*** Opening Information provided ***
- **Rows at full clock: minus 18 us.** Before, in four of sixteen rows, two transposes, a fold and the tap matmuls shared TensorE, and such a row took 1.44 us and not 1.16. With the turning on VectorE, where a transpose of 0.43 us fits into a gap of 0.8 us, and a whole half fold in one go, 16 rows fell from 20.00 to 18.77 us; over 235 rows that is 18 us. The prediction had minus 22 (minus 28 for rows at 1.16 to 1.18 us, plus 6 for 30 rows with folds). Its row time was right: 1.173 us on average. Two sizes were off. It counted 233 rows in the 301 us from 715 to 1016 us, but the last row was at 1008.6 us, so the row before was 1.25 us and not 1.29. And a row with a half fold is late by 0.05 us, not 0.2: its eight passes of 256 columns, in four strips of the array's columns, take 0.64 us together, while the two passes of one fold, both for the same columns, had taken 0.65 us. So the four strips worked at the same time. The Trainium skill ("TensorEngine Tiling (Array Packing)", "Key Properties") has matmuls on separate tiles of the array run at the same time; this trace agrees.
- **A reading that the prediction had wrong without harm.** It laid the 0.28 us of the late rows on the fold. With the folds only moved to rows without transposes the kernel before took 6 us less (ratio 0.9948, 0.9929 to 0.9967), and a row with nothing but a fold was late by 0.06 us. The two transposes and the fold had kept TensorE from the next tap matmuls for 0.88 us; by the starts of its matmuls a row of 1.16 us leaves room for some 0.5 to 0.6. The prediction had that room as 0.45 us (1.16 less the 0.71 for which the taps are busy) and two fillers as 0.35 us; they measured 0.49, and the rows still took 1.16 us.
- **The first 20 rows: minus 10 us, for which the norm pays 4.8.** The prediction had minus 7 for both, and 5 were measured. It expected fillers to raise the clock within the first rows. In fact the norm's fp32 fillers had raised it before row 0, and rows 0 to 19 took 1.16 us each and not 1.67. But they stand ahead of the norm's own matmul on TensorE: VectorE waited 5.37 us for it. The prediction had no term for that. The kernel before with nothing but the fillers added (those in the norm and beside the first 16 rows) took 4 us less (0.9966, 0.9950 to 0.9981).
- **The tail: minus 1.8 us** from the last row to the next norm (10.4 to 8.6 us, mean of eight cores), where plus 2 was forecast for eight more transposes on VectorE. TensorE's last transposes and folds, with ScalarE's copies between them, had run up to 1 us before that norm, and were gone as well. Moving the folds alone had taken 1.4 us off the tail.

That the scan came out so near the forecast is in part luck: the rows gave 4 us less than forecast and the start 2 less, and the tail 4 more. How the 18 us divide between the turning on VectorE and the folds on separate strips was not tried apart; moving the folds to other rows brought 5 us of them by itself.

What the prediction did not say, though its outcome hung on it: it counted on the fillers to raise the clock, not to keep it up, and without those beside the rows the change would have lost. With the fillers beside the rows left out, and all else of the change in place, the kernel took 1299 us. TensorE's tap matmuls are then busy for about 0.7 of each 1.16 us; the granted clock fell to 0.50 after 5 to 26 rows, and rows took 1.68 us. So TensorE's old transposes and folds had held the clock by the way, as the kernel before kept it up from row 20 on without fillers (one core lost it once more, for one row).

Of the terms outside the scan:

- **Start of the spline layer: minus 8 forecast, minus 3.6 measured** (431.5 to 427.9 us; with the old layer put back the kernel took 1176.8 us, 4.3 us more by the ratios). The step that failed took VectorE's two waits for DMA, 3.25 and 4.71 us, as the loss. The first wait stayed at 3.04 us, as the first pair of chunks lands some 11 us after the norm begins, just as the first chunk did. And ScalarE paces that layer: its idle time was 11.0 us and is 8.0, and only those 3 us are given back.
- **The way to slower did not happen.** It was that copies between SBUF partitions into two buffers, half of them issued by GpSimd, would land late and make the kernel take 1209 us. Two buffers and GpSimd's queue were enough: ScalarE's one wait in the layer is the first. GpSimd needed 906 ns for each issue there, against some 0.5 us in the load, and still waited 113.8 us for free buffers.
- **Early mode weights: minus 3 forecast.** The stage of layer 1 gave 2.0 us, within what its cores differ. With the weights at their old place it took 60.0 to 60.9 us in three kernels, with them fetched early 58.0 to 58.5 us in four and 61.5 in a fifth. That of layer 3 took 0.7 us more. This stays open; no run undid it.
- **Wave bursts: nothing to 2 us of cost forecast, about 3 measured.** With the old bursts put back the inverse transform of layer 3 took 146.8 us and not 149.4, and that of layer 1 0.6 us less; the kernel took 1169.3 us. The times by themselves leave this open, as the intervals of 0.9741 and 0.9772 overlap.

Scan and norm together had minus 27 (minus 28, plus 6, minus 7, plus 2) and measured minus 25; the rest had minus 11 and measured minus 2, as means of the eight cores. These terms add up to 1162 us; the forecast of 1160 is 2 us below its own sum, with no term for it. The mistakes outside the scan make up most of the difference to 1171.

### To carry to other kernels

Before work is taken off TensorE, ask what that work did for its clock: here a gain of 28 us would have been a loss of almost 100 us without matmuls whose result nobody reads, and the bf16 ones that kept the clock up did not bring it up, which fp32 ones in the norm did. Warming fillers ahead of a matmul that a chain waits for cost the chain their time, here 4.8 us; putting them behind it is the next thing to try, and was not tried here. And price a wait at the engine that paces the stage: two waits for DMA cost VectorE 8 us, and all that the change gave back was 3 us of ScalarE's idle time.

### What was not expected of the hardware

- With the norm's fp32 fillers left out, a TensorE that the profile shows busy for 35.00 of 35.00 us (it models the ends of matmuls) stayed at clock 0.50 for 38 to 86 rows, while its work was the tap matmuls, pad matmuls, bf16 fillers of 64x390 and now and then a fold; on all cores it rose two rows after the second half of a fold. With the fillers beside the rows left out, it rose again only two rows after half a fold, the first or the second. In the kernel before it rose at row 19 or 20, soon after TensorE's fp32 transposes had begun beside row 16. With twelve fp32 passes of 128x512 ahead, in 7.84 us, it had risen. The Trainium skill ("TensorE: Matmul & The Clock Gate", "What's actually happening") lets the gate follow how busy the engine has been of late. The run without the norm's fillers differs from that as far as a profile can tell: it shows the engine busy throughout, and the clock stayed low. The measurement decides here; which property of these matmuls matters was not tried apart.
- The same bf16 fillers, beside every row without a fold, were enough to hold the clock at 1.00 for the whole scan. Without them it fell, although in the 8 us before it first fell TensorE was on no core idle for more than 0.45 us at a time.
*** Closing Information provided ***
• _What you will do_
Out of the records above, pull the lines that include the word "other".

• _Answer to this exercise_
That the scan came out so near the forecast is in part luck: the rows gave 4 us less than forecast and the start 2 less, and the tail 4 more. How the 18 us divide between the turning on VectorE and the folds on separate strips was not tried apart; moving the folds to other rows brought 5 us of them by itself.
### To carry to other kernels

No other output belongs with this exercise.